Don't be mean. Rudeness is a vicious cycle, and it has to stop somewhere. Exceptions for things that are funny. Go to the current Competition of the Finest 'Brews! It's a cool place where cool people make cool things.
How I'm posting based on text formatting: Mod Hat Off - Mod Hat Also Off (I'm not a mod)
I was playing a little bit with ChatGPT, when I saw some answers pointing out to some pages from PHB. Is this legal? I guess not. But I suppose WotC is aware of that... or not.
Nobody outside of the folks at OpenAI knows for sure whether any of the D&D books were used to train it. (And even they probably don't know unless they check.)
Whether or not they did, it's definitely absorbed a lot of text about the D&D rules, so you'll get things that look like answers out of it. As you notice in the first one, there's a good chance they'll be sketchy, because the system doesn't understand things, or even know what rules are. You'll often get page references that look right, because there's enough text out there associating the disguise kit with the page number.
Even if the books were used, it can't look things up in them like we can. Their text was used in correlating the relationships between words along many axes, and then discarded. (I think they're starting to let the things go out to the web to find information, so that's less true than it used to be, but it's still not the same.)
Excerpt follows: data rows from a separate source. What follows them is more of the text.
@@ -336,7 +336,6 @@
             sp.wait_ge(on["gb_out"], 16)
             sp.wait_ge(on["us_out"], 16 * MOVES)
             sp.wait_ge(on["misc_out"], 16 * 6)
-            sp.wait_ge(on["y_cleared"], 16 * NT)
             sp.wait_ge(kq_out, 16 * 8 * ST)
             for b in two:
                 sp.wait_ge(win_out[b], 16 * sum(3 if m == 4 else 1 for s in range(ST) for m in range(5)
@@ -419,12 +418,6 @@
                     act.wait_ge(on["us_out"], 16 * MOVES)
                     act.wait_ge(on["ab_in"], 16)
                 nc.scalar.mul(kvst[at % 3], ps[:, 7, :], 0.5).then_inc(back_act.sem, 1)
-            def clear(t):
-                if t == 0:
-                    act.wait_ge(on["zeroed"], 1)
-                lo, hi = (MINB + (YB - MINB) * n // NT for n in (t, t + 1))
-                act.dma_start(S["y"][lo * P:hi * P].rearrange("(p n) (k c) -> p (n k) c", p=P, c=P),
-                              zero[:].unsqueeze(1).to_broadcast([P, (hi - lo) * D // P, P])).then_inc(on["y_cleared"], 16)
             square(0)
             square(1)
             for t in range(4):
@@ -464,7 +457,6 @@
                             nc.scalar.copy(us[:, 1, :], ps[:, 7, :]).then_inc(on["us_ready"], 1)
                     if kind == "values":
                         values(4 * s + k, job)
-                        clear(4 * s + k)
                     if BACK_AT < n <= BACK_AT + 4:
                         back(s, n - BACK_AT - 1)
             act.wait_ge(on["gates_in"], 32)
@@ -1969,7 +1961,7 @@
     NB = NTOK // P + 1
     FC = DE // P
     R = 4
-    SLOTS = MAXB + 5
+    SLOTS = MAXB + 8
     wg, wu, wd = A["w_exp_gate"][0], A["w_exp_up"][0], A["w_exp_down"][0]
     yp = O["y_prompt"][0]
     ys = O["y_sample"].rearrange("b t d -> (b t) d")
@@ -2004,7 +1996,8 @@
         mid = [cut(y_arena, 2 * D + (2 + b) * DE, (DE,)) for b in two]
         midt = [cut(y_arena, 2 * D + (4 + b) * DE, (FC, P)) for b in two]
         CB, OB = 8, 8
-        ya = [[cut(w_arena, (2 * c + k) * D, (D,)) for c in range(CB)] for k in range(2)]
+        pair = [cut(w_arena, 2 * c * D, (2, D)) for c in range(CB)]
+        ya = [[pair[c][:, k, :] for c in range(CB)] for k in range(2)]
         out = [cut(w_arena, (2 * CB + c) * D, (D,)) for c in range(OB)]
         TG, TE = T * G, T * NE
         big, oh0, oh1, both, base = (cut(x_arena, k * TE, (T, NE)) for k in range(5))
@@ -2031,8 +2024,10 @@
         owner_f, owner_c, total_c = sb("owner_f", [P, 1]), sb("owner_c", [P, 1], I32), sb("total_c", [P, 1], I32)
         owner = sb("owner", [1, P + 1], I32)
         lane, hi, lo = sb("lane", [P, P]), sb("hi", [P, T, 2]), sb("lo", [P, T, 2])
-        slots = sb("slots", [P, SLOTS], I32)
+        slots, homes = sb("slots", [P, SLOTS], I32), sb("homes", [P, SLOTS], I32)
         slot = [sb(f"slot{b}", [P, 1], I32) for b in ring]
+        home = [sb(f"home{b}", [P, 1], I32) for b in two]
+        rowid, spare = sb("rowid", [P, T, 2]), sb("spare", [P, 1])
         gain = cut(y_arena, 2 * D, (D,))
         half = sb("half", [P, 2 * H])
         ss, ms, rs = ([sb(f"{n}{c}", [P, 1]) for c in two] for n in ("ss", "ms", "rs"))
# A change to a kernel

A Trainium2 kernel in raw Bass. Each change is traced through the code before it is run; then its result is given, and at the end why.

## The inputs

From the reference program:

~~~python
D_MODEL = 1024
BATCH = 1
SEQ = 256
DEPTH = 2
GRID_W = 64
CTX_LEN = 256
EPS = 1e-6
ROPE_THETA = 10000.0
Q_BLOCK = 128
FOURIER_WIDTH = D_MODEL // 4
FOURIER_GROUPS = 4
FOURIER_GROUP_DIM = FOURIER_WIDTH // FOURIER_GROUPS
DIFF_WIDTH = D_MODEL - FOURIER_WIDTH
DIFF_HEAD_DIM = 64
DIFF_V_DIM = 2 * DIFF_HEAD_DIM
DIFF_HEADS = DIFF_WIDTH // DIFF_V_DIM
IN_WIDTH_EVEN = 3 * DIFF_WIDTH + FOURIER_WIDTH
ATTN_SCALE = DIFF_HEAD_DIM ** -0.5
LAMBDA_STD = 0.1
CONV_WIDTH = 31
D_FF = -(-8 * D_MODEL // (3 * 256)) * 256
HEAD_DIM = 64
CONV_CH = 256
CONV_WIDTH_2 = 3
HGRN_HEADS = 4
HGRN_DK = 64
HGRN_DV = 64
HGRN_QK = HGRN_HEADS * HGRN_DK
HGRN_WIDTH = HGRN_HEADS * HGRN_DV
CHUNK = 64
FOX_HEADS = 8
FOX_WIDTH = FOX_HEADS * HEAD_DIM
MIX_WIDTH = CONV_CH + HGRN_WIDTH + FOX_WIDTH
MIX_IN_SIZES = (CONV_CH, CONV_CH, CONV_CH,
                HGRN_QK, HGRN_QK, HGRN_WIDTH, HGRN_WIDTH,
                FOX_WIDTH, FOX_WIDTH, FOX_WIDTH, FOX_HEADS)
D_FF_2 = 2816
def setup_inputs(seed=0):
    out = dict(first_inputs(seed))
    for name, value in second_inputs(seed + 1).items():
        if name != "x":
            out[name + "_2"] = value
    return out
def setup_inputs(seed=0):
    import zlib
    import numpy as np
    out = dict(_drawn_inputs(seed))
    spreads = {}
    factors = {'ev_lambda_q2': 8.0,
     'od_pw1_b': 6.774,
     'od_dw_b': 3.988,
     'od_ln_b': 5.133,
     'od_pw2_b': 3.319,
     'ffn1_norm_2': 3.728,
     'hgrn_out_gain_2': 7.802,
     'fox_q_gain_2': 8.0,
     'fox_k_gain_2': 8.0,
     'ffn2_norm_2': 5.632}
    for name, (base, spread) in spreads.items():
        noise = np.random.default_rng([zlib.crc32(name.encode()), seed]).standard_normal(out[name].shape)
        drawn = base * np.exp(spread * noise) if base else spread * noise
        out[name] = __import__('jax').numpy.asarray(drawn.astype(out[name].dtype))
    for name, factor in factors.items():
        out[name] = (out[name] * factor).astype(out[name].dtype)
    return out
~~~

Given their extremely indiscriminate approach for collecting text to feed the beast, I'd expect the SRD got absorbed, and the books are pretty likely. (Is that legal? That's a fascinating legal question which isn't going to be answered any time soon, and at great expense.)
Before ChatGPT there was an anecdote used to articulate what machine learning was trying to accomplish, a researcher purportedly told his supervisor, "We're not teaching a computer to play chess, we're teaching it to be a Dungeon Master." Given that, I wouldn't be surprised at all if an SRD made it into early language models (and received updates, I mean computer science and ttrpgs have some significant overlaps on the ol Venn diagram). OpenAI and others have also admitted to "disrupting" copyright in their language model development claiming their conceit of what the AI does transcends the electronic storage boiler plate to most copyright terms. It's "move fast break things" approach where they hope to become instrumental enough to avoid any repercussions or oversight ... like pretty much every other tech innovation of the last 20 years.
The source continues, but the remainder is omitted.